Adding distributions and other parameters

dorder

dorder <- function(x,k,n,dist="norm",...){
  # use get function to transfer character to function
  pf <- get(paste0("p",dist))
  df <- get(paste0("d",dist))
   k*
    choose(n, k)*
    pf(x, ...)^(k-1)*
    (1-pf(x, ...))^(n-k)*
    df(x, ...)
}

porder

porder <- function(x, k, n, dist = "norm", ...){
  pf <- get(paste0("p", dist))

# Slide 54 of transformations & order-statistics  
  pbinom(k-1, n, pf(x, ...), lower.tail = FALSE)
}

qorder

qorder <- function(p, k, n, dist = "norm", ...){
  out <- p
  for(i in seq_along(p)){
    out[i] <- uniroot(function(x){porder(x, k, n, dist, ...) - p[i]}, c(-100,100))$root
  }
  out
}

Maximum

N <- 200
M <- 5000
out <- array(rnorm(M*N), c(M,N))
maxs <- apply(out,1,max)

p <- ppoints(200)
x <- qorder(p, 200, 200)
y <- quantile(maxs, probs = p)

#svg("./assets/max-qq.svg", width = 5, height = 3)
#tgsify::plotstyle(style = upright)
plot(x,y, asp = 1, xlab = "Theoretical quantile", ylab = "Sample quantile")
abline(0,1)

Plot simulated data of the median on the y axis and the known sampling distribution of the median on the x aixs.

The plotted points fall along the line y=x, approximately.
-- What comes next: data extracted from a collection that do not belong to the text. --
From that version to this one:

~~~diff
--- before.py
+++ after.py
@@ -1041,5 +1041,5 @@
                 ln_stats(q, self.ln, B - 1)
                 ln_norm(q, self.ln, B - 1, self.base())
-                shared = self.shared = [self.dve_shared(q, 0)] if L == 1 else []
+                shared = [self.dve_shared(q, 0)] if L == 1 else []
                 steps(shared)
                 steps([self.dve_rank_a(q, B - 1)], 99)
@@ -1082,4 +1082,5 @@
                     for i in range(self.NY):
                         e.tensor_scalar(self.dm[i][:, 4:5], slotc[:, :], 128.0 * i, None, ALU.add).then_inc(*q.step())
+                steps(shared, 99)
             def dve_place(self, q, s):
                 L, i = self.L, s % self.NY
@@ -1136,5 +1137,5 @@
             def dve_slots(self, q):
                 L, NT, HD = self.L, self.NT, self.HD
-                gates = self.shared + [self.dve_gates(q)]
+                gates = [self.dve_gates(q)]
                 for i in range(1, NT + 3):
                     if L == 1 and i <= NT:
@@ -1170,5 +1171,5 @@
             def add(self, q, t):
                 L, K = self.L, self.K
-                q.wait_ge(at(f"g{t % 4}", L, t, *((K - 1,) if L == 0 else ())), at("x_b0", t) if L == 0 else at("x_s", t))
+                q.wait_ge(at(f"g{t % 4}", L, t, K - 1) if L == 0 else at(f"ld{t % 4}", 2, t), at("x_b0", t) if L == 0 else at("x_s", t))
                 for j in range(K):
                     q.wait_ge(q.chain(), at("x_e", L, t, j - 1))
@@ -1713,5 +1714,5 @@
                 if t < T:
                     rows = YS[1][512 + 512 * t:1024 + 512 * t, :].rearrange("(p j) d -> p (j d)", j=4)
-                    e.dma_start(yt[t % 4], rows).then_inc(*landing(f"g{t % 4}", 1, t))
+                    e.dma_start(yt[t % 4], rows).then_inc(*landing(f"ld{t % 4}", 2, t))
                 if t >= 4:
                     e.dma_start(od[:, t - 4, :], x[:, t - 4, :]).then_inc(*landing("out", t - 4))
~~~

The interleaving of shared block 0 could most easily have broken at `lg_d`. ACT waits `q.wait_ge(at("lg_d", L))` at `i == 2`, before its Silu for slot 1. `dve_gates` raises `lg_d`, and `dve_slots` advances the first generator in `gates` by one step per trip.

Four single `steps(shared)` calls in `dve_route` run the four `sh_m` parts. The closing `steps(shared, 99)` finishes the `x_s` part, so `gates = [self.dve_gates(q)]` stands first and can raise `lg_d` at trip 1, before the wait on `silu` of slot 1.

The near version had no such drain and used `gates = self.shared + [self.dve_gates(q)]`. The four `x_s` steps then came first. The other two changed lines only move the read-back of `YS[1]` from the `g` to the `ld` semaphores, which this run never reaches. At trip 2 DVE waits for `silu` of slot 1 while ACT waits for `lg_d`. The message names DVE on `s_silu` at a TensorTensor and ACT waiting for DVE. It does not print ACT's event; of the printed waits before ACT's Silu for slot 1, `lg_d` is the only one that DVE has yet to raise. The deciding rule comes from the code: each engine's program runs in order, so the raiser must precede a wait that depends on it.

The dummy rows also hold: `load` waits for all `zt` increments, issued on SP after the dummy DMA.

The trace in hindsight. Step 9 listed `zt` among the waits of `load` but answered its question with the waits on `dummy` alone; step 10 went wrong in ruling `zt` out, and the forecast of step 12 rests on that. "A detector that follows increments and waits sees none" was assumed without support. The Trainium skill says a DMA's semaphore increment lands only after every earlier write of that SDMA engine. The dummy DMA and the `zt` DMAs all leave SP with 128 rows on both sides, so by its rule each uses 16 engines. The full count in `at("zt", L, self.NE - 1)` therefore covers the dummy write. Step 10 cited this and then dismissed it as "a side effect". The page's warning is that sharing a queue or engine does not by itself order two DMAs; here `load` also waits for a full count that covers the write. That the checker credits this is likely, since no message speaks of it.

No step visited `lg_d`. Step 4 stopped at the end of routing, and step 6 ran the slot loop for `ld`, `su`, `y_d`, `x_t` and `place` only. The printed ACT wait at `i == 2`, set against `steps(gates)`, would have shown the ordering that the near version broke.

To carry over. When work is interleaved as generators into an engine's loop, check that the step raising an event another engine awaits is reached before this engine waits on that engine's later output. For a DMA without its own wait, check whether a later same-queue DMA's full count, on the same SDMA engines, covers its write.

Thus, sample and theoretical quantiles come from the same distribution. The simulated data agree with the theoretical sampling distribution.

Minimal

Let’s use the newly modified functions to plot the probability and density functions for the sample min (N = 200) of standard normal distribution

curve(
  dorder(x, k=1, n=200, dist = "norm")
  , xlim = c(-5, -1)
  , xlab = parse(text = "X[1]")
  , ylab = "Density"
  , lwd = 3
  , main = "Density for Minimum (Normal Distribution)"
)

curve(
  porder(x, k=1, n=200, dist = "norm")
  , xlim = c(-5, -1)
  , xlab = parse(text = "X[1]")
  , ylab = "Probability"
  , lwd = 3
  , main = "Probability for Minimum (Normal Distribution)"
)

Now let’s plot the probability and density functions for the sample min (N=200) of gamma distribution

curve(
  dorder(x, k=1, n=200, dist = "gamma",shape=2,scale=2)
  , xlim = c(0,1)
  , xlab = parse(text = "X[1]")
  , ylab = "Density"
  , lwd = 3
  , main = "Density for Minimum (Gamma Distribution)"
)

curve(
  porder(x, k=1, n=200, dist = "gamma",shape=2,scale=2)
  , xlim = c(0,1)
  , xlab = parse(text = "X[1]")
  , ylab = "Density"
  , lwd = 3
  , main = "Density for Minimum (Gamma Distribution)"
)

For normal distribution,
unlike the median, the density function for minimal is not symmetric, but still in a bell shape. Most of minimal fall between (-4,-2).

For gamma distribution,
the density will increase from 0 and then decrease and most of minimal fall between (0, 0.4).

Conclusion

Different order statistics have different pattern for density functions and probability functions.

The sample distributions fitted the theoretical values well for median and maximum. We could generate QQ plot for other ordered statistic as well and see which quantile gives more precision.